Тут Дебора поняла, что ее счастливое детство и есть доказательство того, что на ней не лежит печать генетического проклятья — проклятья крови и плоти. Было время, когда она страдала, но все же светилась жизнью. Она разрыдалась. Этот плач, хриплый, неудержимый, горький, еще был для нее внове, и когда он затих, Фуриайе пришлось спросить, хорошо ли Дебора «выплакалась», почувствовала ли его целительную силу.
— Какое сегодня число? — спросила Дебора.
— Пятнадцатое декабря. А что?
— Просто мысли вслух. В Ире время течет по своим законам. Вы же знаете: там два календаря и даты исчисляются промежутками между судебными заседаниями Синклита.
— Да.
— Так вот: я сейчас вспомнила, что сегодня —
От испуга она даже не смогла признать, что, похоже, каким-то чудом вознеслась из Ада в Чистилище.
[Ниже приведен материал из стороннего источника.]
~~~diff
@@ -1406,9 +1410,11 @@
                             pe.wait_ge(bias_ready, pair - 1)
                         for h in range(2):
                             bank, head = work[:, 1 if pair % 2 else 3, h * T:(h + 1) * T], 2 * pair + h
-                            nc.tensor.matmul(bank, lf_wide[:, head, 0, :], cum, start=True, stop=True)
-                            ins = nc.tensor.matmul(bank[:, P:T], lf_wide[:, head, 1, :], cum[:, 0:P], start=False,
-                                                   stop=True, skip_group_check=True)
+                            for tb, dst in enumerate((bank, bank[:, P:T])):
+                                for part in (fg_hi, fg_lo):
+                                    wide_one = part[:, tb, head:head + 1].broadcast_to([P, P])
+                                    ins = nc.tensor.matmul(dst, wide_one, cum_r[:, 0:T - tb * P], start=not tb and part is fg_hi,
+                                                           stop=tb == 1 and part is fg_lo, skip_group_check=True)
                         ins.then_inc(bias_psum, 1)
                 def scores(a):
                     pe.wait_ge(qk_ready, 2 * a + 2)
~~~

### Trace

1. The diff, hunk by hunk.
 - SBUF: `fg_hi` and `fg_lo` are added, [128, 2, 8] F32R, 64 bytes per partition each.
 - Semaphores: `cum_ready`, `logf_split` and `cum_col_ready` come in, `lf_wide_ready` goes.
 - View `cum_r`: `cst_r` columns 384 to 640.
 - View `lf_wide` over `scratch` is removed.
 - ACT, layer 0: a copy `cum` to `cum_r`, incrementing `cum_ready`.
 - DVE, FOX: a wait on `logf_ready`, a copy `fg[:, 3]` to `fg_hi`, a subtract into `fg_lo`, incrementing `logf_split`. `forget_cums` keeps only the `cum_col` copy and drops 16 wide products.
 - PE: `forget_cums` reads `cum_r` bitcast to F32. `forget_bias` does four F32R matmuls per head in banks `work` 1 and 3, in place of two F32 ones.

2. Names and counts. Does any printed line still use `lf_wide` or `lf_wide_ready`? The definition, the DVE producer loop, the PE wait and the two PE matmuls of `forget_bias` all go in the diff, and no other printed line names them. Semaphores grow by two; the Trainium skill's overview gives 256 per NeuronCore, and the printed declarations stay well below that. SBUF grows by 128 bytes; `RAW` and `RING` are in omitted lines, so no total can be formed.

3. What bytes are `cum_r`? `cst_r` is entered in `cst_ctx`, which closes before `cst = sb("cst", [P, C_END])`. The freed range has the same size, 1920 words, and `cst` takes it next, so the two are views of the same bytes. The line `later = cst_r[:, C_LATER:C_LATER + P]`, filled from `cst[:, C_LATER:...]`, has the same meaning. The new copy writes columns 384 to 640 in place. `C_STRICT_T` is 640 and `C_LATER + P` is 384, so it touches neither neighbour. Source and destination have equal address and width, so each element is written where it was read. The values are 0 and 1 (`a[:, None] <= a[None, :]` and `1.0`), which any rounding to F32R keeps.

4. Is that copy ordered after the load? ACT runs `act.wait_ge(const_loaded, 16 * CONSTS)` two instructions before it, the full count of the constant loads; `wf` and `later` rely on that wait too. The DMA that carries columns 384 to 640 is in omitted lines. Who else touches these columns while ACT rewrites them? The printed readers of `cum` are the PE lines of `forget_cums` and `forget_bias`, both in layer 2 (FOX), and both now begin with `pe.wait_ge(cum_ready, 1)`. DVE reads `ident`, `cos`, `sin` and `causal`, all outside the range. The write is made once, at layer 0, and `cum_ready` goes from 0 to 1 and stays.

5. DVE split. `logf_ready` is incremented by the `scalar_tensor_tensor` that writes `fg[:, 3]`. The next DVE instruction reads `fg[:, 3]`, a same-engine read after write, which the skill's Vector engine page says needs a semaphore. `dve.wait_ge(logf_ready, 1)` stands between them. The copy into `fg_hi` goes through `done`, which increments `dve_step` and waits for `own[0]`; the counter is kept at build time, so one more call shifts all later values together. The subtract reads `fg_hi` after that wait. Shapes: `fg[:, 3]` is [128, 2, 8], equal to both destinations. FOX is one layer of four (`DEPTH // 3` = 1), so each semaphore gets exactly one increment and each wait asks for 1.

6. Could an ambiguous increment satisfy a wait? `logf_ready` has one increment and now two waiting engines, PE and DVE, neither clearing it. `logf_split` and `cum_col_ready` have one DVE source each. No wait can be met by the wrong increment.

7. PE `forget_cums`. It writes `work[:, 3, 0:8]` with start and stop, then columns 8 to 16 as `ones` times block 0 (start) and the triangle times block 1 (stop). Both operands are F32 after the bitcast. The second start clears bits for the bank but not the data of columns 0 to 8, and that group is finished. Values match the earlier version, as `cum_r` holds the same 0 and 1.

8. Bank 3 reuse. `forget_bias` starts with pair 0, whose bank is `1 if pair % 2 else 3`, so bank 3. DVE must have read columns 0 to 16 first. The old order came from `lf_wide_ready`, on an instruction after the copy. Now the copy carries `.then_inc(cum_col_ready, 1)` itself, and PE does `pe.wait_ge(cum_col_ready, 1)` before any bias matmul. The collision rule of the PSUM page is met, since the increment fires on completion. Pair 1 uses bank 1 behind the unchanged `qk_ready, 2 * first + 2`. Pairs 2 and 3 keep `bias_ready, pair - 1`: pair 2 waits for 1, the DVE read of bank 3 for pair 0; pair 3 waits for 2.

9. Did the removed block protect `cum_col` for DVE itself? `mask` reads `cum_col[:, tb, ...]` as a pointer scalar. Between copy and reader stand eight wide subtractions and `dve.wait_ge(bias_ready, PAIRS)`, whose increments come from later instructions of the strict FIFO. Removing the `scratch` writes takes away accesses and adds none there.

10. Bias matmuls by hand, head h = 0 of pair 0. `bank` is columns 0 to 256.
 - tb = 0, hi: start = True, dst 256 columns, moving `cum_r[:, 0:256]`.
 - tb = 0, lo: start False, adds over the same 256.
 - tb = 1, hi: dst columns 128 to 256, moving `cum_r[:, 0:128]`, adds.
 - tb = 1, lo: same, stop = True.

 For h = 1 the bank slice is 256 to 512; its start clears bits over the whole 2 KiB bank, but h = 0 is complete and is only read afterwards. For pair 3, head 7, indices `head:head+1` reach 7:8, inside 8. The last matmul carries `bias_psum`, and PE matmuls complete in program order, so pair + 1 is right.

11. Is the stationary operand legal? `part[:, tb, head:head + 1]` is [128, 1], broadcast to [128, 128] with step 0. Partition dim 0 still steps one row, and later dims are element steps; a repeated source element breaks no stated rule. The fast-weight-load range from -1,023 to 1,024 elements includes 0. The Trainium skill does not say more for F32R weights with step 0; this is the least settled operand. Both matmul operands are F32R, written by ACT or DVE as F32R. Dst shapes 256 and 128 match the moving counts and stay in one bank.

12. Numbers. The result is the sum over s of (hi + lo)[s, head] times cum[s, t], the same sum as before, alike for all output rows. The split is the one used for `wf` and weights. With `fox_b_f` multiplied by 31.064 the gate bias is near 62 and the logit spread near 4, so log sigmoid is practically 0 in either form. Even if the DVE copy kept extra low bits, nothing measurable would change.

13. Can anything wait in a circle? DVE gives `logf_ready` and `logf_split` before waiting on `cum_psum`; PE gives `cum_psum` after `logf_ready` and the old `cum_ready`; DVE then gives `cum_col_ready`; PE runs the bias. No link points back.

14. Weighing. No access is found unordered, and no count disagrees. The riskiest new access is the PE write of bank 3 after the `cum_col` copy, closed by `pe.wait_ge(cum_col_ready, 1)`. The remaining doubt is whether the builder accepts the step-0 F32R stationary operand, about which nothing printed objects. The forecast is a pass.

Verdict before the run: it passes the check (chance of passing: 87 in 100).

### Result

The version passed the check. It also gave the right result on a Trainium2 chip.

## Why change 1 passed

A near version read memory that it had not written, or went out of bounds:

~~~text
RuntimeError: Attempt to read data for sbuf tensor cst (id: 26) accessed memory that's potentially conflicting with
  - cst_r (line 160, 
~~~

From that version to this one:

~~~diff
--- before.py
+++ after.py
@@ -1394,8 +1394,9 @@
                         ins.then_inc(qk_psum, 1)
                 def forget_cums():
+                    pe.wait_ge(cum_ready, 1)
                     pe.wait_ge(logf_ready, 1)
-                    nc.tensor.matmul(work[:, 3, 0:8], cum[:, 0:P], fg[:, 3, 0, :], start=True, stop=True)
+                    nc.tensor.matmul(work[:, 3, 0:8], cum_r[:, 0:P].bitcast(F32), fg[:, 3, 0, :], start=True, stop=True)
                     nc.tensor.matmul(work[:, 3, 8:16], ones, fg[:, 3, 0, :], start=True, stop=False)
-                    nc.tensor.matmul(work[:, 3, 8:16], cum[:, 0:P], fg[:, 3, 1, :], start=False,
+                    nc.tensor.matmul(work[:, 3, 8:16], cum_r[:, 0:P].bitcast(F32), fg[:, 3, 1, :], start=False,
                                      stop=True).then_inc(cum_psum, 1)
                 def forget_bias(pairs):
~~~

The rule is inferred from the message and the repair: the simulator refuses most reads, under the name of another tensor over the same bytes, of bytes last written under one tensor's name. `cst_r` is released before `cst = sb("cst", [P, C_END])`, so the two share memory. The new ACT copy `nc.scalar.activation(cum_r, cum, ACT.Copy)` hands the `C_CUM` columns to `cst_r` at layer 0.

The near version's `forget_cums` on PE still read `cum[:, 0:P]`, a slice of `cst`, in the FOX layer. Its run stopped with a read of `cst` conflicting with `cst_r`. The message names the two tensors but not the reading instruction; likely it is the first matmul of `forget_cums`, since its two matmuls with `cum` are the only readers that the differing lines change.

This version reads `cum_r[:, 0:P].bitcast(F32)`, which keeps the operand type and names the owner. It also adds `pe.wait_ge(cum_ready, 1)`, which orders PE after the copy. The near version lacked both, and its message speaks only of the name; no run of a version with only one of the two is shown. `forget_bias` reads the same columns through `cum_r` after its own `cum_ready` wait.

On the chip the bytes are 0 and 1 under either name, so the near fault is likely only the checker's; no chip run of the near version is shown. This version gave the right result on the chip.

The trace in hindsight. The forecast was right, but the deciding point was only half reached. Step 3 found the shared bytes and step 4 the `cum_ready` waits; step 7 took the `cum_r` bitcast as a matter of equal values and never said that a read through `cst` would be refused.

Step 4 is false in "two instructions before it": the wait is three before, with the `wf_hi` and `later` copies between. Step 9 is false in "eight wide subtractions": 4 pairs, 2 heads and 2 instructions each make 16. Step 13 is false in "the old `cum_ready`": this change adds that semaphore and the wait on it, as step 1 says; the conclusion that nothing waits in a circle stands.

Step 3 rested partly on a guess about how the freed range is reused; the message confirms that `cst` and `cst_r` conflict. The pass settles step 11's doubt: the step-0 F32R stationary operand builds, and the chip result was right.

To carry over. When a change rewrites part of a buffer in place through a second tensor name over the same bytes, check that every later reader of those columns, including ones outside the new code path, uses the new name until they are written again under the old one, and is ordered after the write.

Когда Дебора вышла из докторского флигеля, чтобы вернуться в отделение, шел ледяной дождь. Холод мира причин и следствий пробрал ее до костей и наполнил чувством благодарности, потому как он подчинялся законам и сезонам земли. В Заповеднике чернели влажные ветви деревьев. Высоко над головой она увидела Идат, ступавшую по могучей ветви. Покровы богини мерцали, как воздух над огнем.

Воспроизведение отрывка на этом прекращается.